The Trend Can Be Your Friend - If You Embrace It

10/07/2011
Minnesota Lawyer, October 7, 2011

Lawyers have plied their trade for centuries, but change has never been faster than today for a profession where precedent and tradition have long been the rule. Part of that reflects the impact of a financial crisis and recession that still have not fully abated. But another major challenge comes from structural changes within the profession itself that the recession has intensified: globalization (a topic covered in a separate column), technology, cost pressure, aging demographics and more. These forces have combined to unleash trends that will be an inescapable part of the legal landscape for years to come. The firms that embrace these trends will survive and thrive; those that do not will face a bleak future.

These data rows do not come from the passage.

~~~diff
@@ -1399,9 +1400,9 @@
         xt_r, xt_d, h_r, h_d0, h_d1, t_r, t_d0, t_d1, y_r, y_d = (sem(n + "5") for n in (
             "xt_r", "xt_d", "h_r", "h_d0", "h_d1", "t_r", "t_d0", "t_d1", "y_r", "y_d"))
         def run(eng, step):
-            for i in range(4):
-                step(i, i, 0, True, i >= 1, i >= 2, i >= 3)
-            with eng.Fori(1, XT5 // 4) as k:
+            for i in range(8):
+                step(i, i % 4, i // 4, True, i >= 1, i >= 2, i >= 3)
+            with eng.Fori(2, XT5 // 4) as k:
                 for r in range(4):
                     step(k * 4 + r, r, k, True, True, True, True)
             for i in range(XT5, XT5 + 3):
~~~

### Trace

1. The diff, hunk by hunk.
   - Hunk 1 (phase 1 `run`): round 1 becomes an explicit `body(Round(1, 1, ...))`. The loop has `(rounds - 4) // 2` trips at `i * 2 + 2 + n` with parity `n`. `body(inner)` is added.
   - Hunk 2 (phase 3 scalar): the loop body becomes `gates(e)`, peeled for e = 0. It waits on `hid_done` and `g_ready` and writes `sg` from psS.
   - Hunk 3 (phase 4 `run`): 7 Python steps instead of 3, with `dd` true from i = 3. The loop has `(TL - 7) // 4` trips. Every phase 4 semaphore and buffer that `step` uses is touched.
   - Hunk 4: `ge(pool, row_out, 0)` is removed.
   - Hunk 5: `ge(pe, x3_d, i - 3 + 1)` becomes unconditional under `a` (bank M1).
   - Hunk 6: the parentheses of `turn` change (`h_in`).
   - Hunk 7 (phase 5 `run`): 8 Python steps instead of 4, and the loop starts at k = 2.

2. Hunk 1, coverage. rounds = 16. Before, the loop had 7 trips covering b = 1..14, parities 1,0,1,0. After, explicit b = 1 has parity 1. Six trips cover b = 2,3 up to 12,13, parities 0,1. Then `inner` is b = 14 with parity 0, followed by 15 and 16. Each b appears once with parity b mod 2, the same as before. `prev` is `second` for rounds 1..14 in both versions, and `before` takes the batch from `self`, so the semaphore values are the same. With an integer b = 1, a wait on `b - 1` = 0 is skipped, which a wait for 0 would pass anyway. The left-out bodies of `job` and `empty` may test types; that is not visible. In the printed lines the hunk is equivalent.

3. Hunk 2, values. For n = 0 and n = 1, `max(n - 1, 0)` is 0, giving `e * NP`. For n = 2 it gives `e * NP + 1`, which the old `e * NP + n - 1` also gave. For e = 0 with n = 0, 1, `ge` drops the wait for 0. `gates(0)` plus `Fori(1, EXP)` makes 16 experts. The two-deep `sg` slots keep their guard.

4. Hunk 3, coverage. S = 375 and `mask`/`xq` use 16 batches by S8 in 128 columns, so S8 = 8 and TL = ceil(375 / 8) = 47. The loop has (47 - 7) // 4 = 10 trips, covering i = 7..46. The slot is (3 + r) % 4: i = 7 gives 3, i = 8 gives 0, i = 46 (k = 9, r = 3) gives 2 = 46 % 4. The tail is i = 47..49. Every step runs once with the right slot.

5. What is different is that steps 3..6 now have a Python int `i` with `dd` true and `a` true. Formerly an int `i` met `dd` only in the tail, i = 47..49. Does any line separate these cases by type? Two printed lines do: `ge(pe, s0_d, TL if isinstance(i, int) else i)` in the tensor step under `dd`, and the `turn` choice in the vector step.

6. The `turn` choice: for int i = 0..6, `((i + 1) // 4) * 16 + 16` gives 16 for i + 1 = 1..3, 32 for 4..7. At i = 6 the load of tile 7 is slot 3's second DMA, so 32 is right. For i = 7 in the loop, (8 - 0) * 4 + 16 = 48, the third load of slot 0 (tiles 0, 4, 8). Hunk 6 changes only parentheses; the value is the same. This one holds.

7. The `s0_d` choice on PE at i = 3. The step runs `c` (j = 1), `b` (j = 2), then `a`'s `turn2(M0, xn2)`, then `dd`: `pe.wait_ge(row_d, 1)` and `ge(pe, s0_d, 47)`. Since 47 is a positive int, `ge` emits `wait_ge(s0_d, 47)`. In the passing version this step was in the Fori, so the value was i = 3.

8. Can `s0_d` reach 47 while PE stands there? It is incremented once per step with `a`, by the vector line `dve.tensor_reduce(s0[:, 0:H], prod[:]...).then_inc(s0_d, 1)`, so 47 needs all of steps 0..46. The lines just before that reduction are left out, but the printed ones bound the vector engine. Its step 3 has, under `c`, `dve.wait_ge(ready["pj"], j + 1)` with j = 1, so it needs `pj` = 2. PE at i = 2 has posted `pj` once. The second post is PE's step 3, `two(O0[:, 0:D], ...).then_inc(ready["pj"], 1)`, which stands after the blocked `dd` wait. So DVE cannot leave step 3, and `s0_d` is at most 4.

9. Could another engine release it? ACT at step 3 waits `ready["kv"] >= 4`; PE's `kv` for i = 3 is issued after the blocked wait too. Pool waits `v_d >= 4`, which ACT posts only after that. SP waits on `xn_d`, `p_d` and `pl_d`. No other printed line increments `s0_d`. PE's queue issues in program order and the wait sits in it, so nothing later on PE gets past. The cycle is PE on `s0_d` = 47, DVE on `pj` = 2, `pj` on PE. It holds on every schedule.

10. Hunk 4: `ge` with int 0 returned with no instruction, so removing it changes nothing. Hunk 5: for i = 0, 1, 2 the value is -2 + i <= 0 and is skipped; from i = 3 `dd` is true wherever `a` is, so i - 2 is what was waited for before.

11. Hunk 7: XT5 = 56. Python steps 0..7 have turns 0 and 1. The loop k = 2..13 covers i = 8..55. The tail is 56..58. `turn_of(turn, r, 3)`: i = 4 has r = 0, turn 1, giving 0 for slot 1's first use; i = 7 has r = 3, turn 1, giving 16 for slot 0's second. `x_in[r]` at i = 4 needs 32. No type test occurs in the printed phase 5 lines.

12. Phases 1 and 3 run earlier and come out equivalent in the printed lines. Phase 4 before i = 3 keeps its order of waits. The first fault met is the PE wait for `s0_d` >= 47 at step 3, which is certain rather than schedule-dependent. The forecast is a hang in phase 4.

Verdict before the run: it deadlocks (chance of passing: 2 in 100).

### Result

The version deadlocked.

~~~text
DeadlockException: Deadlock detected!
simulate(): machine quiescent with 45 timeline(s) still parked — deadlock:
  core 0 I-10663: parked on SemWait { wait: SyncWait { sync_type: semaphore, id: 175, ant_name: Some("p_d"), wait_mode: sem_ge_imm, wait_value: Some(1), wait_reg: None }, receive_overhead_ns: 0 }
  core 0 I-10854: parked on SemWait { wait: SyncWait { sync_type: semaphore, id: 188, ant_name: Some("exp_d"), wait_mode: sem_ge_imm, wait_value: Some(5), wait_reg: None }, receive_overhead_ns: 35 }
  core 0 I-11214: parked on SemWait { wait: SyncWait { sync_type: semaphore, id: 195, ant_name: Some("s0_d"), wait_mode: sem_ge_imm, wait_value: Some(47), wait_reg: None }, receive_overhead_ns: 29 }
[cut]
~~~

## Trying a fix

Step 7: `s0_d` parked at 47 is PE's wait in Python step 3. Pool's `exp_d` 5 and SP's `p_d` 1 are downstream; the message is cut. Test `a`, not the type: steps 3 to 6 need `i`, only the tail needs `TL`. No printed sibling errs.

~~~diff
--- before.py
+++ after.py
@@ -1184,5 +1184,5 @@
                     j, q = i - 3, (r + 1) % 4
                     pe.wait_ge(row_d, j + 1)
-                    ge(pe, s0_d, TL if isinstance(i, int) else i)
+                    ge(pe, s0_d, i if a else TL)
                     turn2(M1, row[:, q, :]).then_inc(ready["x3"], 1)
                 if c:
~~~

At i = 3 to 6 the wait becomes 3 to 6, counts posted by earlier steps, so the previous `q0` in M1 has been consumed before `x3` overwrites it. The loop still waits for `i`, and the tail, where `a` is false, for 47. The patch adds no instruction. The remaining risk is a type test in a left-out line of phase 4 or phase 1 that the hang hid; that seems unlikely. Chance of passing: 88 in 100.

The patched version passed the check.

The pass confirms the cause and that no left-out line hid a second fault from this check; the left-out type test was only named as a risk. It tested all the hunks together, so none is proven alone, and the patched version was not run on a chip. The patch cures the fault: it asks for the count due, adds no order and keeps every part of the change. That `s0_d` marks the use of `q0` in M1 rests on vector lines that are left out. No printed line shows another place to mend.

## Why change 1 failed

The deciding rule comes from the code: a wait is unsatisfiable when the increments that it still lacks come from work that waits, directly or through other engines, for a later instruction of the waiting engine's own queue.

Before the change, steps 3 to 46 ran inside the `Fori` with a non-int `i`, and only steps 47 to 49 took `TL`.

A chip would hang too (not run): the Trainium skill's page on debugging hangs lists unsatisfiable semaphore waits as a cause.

  1. It's all about the client. To be client-centric is not new for successful lawyers and businesses in general, but this trend will receive greater attention from major law firms. The Association of Corporate Counsel's Value Challenge, with a scorecard that tracks how firms demonstrate understanding of the client's goals and objectives and use efficiency of management processes to achieve them, will be the kind of client thinking that is the new normal. As a result, more firms will likely start guaranteeing that clients will be satisfied working with its people and receiving its services — and will have to be prepared to back up such assertions.

  2. Leverage is not dead. Getting more work done by less expensive labor has always been a key element for economic success and lower legal costs for lawyers. Increasingly, however, clients will be demanding this leverage by seeking to direct how their matter is staffed, going back to the initial budget for the matter and using lower cost legal support wherever possible. Law firms can meet this trend by bringing to the table a formal checklist that defines exactly what is expected in terms of staffing, giving due regard for expertise, efficiency and cost and with individuals assigned and their billing designated up-front.

  3. Technology will be the key to doing more with less. If billing by time is to survive, using technology to do more, faster, will reduce revenue unless firms find a way to combine technology with leverage to do the work more efficiently and thus improve profitability. More important, being able to maintain billings while becoming more efficient depends on changing the billing system to embrace alternative fee arrangements (AFA). Using contingent, fixed, capped, value fee approaches where time is not the relevant issue to determine the fee will be the trend. As a result, the rules of professional conduct must be altered to permit billings without reference to time, particularly in determining appropriateness of fees where there is a dispute.

  4. The law will continue to be an aging profession. Demographic changes will compel more lawyers to consider that their practice has a value that can be transferred to someone else as they retire and sell what they have built rather than die in their boots. Lawyers will begin to consider a “second season” to their career as they begin to live longer lives but want to escape the stress of practice. As with the other trends, this is a positive — so long as you're prepared for it.